Evidently, there has been some sort of apocalypse in this story – not nuclear war, but some other total annihilation, in which all living creatures have been reduced to piles of ash. It’s a shame, because the piece has quite a tense opening: what will these evil aliens do? How will humanity survive? Once you realise everybody’s already dead, the story rather loses its impact. Still, there’s a dark humour to it, watching psychopathic aliens amble about the world, bent on domination but finding none to dominate. I almost wish they’d found somebody to torture, but alas, no such luck. Watching the aliens attempt to discern where the humans went results in some interesting dialogue, and one hilarious moment involving a shampoo advert. However, I wasn’t overly sold on the Wanderers as “fog creatures” – reads too much like “nebulous alien things that I didn’t take the time to (literally) flesh out.”
The Wanderers were delighted by the dark side of human imagination, and presumed it to be our primary nature. If you factor in our implied self-destruction, and note the emphasis Stufflebeam places on “too much [resources] spent on production of entertainments,” it isn’t hard to guess at her argument: evil begets evil, so indulging in our darker, more twisted tastes will ultimately bring about our doom. Or something. Admittedly, it could also be that she simply dislikes gory films. Whatever the thoughts behind this piece, Stufflebeam does bring up one interesting point. The Wanders come to Earth because, “[we knew] you would open your mouths in complaint and tell us you would destroy us but that it would delight you to be forced to try.” It would delight us to be forced to try to destroy… It’s an intriguing idea.
“Vacant Spaces” by Greg Kurzawa
In Greg Kurzawa’s latest piece, humanity has finally gouged out its own foothold in the stars. Well, almost. Using scavenged alien technology (hey, see any derelict FTL drives floating around nearby?), humans are piecing together their own interstellar existence, and the salvage trade is booming. Shepard and his pilot Caine are on a routine operation. But when their tug reaches its far-flung destination, the old alien wreck may not be as simple to collect as they’d thought. For one thing, when one’s body and mind become separated, it gets a little more difficult to function.

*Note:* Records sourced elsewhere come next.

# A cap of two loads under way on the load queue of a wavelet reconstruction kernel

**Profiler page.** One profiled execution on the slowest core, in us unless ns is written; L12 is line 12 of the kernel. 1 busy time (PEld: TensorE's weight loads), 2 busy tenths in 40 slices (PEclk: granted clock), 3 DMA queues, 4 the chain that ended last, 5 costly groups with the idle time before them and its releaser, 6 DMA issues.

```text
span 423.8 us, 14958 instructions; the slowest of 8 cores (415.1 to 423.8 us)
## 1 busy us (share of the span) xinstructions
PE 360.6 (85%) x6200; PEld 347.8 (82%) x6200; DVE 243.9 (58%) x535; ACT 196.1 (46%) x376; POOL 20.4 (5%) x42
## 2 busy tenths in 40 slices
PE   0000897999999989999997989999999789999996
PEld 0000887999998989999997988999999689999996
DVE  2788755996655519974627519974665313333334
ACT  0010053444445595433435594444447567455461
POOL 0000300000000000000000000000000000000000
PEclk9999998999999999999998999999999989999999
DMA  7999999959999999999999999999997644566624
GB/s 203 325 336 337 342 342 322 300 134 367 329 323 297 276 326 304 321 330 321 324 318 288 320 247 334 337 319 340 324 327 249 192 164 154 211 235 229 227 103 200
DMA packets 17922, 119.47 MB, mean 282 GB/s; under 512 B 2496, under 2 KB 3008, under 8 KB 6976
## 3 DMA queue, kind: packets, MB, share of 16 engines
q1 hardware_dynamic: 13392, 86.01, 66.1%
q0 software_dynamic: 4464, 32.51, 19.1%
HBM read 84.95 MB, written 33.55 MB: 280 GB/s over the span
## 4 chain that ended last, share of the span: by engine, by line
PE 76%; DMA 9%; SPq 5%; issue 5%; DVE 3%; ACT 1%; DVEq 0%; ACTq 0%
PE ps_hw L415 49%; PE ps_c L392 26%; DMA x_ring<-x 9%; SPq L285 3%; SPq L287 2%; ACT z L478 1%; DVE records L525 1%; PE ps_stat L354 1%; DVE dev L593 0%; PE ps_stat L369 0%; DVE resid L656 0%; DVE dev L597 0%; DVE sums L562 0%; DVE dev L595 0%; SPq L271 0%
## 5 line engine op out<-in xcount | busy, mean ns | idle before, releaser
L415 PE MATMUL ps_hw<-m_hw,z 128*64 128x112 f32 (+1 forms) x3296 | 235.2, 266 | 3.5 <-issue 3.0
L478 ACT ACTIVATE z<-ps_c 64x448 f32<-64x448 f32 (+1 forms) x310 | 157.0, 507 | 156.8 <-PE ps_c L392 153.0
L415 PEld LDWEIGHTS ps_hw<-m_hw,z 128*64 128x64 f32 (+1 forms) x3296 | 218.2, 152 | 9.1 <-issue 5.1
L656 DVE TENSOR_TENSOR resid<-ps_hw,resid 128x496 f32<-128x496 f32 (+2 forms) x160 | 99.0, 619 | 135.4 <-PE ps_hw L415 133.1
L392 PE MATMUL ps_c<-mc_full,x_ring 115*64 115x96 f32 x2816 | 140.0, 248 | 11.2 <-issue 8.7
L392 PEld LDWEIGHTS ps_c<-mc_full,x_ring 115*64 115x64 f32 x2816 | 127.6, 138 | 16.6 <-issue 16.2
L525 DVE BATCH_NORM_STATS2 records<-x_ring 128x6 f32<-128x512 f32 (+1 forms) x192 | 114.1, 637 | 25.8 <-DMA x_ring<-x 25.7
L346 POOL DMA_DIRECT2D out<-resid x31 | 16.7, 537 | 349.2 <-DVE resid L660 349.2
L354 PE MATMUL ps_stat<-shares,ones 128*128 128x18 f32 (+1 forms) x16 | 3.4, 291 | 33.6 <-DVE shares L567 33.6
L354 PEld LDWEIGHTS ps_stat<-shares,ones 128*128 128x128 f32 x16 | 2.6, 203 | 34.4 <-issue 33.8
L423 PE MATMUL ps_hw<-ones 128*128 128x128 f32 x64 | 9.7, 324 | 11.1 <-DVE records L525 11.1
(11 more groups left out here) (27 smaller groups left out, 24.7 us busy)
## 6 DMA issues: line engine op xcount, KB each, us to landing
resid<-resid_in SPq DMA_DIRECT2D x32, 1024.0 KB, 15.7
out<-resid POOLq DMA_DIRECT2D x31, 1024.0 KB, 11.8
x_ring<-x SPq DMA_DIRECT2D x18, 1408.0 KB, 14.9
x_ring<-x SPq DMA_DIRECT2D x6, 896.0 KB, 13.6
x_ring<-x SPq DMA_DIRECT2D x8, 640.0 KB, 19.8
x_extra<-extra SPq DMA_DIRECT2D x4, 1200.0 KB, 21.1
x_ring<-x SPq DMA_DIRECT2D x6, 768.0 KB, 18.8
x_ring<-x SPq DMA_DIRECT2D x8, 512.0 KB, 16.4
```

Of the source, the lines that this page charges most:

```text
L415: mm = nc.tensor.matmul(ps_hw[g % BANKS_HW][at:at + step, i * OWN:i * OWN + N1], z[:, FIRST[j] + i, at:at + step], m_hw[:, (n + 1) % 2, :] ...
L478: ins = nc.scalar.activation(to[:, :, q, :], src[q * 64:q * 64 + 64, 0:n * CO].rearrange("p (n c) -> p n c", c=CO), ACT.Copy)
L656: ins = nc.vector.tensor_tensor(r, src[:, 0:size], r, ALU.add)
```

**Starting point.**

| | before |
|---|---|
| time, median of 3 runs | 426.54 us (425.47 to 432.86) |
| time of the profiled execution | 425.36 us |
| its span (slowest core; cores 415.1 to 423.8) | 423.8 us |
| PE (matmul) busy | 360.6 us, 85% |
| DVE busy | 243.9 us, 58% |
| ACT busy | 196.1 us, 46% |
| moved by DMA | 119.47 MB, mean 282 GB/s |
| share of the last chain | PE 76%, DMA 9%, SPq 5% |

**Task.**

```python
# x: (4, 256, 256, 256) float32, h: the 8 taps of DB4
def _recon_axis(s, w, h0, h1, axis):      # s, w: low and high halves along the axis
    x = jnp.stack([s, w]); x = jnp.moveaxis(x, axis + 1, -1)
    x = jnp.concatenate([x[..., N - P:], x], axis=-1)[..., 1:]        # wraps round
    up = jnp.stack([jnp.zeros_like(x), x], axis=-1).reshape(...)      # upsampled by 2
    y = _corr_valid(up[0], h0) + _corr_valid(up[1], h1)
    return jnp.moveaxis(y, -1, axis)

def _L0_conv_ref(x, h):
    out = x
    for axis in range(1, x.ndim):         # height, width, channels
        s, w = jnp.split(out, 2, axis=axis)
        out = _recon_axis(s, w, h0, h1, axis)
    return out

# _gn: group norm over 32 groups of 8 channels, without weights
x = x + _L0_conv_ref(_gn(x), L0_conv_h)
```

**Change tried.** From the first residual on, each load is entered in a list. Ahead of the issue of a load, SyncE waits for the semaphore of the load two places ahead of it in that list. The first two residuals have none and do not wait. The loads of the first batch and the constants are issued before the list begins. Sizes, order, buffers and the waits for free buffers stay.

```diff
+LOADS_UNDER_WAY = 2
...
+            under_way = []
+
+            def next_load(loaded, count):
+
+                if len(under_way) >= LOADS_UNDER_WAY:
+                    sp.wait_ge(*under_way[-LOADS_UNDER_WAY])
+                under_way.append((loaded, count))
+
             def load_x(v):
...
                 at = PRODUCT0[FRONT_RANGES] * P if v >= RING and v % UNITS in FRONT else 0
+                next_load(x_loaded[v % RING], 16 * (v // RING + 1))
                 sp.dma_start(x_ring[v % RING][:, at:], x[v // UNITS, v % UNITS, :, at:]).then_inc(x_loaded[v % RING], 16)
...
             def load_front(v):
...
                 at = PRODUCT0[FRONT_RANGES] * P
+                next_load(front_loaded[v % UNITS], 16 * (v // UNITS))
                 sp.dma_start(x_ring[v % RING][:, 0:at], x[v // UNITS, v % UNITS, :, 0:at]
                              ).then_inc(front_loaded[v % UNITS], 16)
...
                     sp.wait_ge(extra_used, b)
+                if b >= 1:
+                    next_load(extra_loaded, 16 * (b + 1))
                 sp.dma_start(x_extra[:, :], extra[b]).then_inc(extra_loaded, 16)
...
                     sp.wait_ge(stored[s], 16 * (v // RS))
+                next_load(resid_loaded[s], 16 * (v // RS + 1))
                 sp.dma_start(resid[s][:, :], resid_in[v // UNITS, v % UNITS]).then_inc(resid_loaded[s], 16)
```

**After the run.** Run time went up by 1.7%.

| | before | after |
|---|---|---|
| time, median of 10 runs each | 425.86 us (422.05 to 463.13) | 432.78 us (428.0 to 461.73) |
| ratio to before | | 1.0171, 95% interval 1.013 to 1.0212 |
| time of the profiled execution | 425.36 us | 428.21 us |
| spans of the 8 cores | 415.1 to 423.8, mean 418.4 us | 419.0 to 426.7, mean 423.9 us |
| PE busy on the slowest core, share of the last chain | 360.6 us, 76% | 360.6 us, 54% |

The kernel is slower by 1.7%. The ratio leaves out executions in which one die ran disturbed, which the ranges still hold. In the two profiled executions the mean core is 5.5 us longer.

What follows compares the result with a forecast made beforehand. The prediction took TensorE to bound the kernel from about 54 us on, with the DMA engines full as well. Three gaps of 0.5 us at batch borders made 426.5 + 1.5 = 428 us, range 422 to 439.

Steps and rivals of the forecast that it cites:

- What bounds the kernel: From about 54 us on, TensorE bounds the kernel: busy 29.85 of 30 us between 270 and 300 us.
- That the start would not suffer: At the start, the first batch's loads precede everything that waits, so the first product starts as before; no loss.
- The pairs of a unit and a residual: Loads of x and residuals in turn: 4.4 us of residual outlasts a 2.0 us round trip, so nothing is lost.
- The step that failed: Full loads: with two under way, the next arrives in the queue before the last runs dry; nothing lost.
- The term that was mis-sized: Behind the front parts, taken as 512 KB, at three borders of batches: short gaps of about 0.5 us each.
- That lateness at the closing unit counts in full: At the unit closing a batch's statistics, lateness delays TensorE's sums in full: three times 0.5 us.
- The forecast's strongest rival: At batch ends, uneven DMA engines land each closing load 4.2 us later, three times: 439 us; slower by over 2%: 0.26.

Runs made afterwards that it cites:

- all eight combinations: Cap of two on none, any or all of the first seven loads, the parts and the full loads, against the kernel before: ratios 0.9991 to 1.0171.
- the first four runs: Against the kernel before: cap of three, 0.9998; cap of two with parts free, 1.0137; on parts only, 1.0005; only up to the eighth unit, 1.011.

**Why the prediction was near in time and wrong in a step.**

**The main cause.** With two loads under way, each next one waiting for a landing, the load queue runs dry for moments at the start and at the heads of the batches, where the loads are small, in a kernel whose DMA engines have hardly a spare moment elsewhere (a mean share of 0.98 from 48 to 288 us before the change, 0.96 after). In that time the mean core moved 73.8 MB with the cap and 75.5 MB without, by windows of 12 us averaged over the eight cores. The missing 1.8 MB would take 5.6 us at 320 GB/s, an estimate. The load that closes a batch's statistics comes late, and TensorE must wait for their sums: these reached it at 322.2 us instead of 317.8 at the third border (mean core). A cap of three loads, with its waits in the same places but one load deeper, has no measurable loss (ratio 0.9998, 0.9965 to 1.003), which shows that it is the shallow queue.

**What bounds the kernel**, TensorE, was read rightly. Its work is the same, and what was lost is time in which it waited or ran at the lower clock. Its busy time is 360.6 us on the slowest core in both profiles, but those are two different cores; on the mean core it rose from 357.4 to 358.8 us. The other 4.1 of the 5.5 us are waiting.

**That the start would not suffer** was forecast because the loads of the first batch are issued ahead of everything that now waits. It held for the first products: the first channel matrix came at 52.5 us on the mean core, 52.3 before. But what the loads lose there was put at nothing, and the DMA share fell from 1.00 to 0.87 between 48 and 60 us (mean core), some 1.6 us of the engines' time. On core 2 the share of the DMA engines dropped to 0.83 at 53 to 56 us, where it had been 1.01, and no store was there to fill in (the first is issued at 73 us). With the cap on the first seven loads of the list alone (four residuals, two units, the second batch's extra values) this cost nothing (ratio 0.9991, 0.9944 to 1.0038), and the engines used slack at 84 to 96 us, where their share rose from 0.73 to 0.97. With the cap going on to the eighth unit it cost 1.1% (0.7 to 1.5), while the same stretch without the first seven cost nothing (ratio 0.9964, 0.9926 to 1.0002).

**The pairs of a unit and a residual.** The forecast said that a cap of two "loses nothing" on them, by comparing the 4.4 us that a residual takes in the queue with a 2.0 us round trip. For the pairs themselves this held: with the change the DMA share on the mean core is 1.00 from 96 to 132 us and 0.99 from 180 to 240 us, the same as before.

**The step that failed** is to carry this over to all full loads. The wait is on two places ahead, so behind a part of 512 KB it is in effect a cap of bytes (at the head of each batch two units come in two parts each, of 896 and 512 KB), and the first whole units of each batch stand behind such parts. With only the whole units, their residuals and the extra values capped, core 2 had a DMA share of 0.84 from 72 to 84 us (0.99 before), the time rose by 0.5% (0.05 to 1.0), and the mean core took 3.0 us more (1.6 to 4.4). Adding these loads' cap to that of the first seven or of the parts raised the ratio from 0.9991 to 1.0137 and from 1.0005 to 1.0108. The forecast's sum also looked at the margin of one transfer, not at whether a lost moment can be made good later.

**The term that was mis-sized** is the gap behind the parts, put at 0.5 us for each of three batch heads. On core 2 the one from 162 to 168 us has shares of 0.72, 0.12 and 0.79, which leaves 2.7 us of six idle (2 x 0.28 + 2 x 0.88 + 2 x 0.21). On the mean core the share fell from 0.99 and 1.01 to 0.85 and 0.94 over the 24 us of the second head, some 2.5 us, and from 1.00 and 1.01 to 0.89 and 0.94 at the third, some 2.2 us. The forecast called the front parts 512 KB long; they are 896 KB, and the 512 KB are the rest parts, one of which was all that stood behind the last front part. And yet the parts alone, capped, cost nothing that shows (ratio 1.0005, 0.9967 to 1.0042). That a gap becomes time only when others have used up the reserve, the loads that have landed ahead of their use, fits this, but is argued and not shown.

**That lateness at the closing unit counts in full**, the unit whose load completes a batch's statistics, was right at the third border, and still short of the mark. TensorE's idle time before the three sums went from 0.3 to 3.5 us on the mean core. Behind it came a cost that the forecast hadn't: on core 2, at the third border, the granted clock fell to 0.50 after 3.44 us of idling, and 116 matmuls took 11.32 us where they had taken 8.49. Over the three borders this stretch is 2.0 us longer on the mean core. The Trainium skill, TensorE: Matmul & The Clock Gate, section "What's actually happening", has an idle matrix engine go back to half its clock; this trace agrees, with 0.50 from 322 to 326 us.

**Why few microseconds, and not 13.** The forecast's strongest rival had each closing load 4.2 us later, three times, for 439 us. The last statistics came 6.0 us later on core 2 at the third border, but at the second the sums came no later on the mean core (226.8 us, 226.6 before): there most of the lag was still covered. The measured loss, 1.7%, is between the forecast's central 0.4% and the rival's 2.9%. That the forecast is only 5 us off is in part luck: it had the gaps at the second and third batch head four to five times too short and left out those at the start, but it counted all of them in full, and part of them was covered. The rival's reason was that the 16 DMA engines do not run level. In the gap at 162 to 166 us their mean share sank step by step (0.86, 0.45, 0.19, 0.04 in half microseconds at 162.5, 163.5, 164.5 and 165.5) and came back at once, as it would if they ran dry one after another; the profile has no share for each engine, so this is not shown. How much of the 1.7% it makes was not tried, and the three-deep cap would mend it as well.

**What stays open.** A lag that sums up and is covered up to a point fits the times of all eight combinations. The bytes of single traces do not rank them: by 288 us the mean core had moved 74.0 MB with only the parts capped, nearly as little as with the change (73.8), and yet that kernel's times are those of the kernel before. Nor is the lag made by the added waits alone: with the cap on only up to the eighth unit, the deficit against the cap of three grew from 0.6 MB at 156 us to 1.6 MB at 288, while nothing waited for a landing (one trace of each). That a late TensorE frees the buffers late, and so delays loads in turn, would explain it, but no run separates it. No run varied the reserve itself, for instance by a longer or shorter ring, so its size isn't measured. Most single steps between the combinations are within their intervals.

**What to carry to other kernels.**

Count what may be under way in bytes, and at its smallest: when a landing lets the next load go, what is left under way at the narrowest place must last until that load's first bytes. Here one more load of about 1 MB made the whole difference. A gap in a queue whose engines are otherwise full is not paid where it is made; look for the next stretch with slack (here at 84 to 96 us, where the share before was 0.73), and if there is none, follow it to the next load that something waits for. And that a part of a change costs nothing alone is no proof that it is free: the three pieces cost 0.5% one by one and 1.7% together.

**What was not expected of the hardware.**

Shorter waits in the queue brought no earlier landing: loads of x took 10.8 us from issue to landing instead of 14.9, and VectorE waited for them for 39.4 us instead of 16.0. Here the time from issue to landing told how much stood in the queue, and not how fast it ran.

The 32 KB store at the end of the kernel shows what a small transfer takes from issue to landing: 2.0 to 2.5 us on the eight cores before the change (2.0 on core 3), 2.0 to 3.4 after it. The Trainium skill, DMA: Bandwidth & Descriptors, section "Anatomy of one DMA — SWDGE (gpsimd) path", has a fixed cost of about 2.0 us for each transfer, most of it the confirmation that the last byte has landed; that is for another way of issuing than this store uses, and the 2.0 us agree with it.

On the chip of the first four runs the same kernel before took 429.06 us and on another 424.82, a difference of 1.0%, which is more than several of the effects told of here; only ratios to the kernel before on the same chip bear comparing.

“Vacant Spaces” is an inoffensive little tale about a space adventure gone pear-shaped. There is little here to criticise, but that is largely because there is little here, period. The piece is near plotless, and revolves around the fact that outside our solar system, Shepard and Caine’s minds become disconnected from their bodies. Kurzawa likens the effect to that of a deep-sea creature dying if it is brought to the surface, due to a lack of (water) pressure. It’s a cool idea, and given his background in theology, I can see where it comes from; I get the feeling he places a lot of faith in the “what do I do if my body dies while my mind is elsewhere?” conundrum. And I daresay that many a fulfilling debate can be had about it. But rather than write a story using his “pressure” concept, Kurzawa appears to have simply constructed a world in which to house it, then bolted on some aliens at the end to shake things up a bit.
As such, I’m neither for, nor against this piece. If I have one concrete criticism, it’s that the ending is far too abrupt. They say you should always leave ’em wanting more, but this one feels like it’s still missing a few pages – it’s annoying, not tantalising. I’m not entirely sure what the vacant spaces are either, but it’s a toss-up between “our bodies” and “the alien junk that humans are scavenging.” I’m leaning towards the former. Read it for the sake of reading the final piece of the issue, but expect your interest to be piqued right at the end, and then firmly denied.